Haïti et l’Afrique : même contraste, même combat !



Dans la nuit du jeudi 25 au vendredi 26 février 2014, plus de 300 adolescentes nigérianes avaient été enlevées dans un pensionnat au Nigeria, par le groupe armé BokoHaram. À part des filles des classes de secondaires au lycée Marie Jeanne à Port-au-Prince, qui avaient participé à l’organisation d’une exposition en hommage à ces filles, on cherche encore une note de solidarité ou de sympathie de la part des institutions haïtiennes envers ces centaines de victimes.

Dans la nuit d’un dimanche au lundi, près de Lampedusa, en Italie.
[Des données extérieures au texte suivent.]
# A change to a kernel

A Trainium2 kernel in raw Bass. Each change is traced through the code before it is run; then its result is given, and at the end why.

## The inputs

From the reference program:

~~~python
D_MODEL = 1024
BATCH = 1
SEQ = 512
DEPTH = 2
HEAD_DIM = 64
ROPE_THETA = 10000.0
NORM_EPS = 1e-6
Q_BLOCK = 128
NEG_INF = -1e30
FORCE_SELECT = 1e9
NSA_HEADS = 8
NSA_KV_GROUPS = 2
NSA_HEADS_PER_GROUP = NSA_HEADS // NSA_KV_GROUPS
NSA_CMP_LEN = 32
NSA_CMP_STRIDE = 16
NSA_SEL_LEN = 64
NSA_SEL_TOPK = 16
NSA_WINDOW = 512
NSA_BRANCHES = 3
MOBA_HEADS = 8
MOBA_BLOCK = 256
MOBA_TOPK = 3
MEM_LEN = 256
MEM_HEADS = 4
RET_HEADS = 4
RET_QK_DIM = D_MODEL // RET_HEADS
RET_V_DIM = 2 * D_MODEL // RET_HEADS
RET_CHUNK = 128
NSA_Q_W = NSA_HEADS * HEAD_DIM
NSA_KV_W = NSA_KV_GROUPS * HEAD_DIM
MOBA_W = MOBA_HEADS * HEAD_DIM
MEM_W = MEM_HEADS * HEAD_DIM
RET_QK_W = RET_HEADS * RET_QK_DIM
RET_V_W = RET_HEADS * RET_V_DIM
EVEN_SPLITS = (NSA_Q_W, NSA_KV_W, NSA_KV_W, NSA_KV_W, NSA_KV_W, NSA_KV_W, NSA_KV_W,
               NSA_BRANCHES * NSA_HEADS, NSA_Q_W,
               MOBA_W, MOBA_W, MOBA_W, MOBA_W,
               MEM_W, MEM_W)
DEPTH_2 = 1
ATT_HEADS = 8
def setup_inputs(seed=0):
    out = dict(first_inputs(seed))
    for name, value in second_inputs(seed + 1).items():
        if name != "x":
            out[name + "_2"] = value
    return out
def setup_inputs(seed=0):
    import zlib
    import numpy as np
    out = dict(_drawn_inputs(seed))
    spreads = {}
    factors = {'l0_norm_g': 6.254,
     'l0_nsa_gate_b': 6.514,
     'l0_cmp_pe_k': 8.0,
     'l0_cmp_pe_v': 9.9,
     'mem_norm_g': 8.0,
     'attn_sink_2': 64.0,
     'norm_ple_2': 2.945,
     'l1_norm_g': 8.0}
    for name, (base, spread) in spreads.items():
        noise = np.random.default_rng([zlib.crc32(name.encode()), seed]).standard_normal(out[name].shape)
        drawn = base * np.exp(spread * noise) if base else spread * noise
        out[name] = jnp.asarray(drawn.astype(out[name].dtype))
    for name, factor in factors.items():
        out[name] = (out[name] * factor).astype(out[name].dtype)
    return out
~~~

Au moins treize femmes sont mortes et une dizaine de personnes disparues. Elles étaient environ une cinquantaine de migrants d’Afrique de l’Ouest et de Tunisie à bord d’un canot qui a chaviré. Nombreuses sont les institutions et les autorités de certains pays à prendre position autour de ce drame, survenu en octobre 2019, parmi les vagues migratoires en cascade qui faisaient la une dans les nouvelles.
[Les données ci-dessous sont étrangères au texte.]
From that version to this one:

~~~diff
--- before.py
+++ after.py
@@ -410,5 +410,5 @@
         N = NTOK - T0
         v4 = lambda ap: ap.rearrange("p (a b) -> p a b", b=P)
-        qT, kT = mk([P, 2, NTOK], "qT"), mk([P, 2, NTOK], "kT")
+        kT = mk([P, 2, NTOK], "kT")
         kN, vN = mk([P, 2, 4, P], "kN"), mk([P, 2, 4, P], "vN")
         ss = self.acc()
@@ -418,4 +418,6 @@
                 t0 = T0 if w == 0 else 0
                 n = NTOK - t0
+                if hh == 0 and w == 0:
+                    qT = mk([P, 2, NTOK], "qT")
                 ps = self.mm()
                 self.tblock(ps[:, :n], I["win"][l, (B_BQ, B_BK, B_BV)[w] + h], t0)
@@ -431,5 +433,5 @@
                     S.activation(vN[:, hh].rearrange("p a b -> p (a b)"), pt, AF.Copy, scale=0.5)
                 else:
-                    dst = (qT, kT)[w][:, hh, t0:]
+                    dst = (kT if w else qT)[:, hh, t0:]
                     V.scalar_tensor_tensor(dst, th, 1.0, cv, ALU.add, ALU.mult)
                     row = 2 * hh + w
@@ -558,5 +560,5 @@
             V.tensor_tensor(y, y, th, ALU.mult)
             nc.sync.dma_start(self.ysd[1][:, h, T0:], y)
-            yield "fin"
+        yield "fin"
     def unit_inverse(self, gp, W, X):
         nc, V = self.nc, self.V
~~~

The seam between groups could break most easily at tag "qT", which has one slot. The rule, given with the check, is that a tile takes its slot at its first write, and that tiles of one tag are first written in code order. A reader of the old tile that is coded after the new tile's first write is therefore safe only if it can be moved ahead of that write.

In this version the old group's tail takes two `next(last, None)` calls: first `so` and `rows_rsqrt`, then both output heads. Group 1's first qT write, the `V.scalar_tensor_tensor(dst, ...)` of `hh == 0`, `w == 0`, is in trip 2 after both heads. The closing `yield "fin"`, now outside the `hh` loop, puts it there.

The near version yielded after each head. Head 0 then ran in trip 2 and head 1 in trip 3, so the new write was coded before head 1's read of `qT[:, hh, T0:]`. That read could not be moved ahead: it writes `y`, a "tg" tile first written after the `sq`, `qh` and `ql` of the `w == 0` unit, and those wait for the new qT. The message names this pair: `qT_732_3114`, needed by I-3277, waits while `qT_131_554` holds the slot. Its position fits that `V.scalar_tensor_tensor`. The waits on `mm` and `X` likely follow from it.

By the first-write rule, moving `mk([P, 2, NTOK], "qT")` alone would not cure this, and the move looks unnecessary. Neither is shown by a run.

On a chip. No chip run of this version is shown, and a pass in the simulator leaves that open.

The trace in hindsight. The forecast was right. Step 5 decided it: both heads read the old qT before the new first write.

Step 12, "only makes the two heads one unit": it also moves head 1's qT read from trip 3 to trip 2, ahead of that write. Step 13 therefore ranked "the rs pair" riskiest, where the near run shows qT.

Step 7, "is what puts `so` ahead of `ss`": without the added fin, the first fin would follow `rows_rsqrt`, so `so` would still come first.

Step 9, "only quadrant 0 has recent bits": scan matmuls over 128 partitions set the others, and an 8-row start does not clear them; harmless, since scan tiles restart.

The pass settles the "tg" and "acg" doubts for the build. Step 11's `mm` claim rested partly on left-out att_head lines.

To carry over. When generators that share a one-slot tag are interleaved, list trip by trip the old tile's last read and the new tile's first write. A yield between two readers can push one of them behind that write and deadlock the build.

Dommage que la République d'Haïti, qui fut mère de la liberté dans le monde, continue de rater depuis quelque temps les occasions d’inscrire sa voix, même de façon symbolique dans le combat des opprimés.

Dans le dernier chapitre des relations entre les États-Unis et Haïti, en ce mois de septembre 2021, nombreuses sont les personnalités publiques, et une grande majorité des naïfs sur les réseaux sociaux, qui rêvent de voir des relations moins contrastantes entre deux États diamétralement opposés dans la genèse de leur histoire et durant toute l'évolution de leurs sociétés respectives.
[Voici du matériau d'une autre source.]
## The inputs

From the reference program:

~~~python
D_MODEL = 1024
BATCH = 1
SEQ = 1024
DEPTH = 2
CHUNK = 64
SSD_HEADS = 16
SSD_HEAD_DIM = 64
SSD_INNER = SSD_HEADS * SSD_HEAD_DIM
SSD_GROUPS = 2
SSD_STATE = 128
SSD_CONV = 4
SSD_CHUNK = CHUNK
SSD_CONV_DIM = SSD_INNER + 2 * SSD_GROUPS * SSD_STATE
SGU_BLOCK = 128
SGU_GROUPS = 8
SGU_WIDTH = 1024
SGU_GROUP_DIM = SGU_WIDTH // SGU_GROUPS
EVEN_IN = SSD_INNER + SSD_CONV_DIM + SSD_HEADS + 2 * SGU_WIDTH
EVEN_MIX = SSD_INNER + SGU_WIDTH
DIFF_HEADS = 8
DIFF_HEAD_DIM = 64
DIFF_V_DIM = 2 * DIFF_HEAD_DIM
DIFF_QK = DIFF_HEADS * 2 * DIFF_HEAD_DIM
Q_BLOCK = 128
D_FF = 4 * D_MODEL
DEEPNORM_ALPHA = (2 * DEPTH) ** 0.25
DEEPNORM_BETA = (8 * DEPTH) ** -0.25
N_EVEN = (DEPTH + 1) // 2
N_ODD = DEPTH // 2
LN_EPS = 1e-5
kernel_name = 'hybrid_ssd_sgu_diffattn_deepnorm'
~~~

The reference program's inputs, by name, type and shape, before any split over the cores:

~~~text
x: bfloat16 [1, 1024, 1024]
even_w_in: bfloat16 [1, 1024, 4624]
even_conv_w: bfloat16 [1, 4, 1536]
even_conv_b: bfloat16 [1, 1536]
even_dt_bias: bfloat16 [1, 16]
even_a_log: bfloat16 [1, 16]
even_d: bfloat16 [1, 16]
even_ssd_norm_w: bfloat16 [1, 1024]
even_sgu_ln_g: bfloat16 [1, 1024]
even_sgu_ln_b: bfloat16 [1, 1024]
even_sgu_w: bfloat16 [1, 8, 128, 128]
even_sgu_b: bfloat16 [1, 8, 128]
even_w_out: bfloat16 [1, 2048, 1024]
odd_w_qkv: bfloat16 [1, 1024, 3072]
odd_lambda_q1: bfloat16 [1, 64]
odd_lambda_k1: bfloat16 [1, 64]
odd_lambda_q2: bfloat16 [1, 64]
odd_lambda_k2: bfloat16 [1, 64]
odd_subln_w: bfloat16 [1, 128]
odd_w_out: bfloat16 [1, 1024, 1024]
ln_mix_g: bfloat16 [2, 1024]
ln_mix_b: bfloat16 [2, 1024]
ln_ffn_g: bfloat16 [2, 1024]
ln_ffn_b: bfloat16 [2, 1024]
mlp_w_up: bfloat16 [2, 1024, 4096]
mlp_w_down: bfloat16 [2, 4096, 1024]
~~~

Dans le cas d'Haïti comme dans la situation de la plupart des pays d’Afrique, les souffrances, les humiliations et autant les lueurs d’espoir pour atteindre le bout du tunnel sont pratiquement les mêmes.

Dans le sort des dizaines, des centaines et des milliers d'Haïtiens qui se trouvaient à la frontière entre les États-Unis et le Mexique, sous le pont qui mène vers l’État du Texas, il n’y a rien de nouveau sous le soleil des migrants d’origine africaine. Ces derniers sont peut-être même beaucoup plus chanceux que les migrants qui sont surpris dans des embarcations de fortune, durant la nuit, au milieu des océans.

Depuis la publication du Code Noir à Leogane, le 29 septembre 1688, qui institutionnalisait dans ses provisions la déshumanisation des noirs venus d’Afrique, contraints à l’esclavage dans les colonies de Saint-Domingue, il y a 333 ans déjà, en passant par la reconnaissance tardive de l’Independence d’Haïti par les États-Unis, le 5 juin 1862, plus d’un demi-siècle après, soit 58 ans, ces faits devraient servir de leçons aux Haïtiens, qui attendent parfois trop des États-Unis.

Dans l'impossibilité pour Haïti de faire partie de la liste des cinq, des dix ou même des vingt-cinq pays les plus importants pour les États-Unis, par rapport à ce que Washington offre comme attention, comme considération, comme contribution ou comme reconnaissance, les prochaines générations des Haïtiens qui devront assurer la relève n’auront d’autres choix, que de se sympathiser et de se solidariser en temps réel, afin de mieux définir à l’avenir un nouvel agenda pour la renaissance des peuples martyrs.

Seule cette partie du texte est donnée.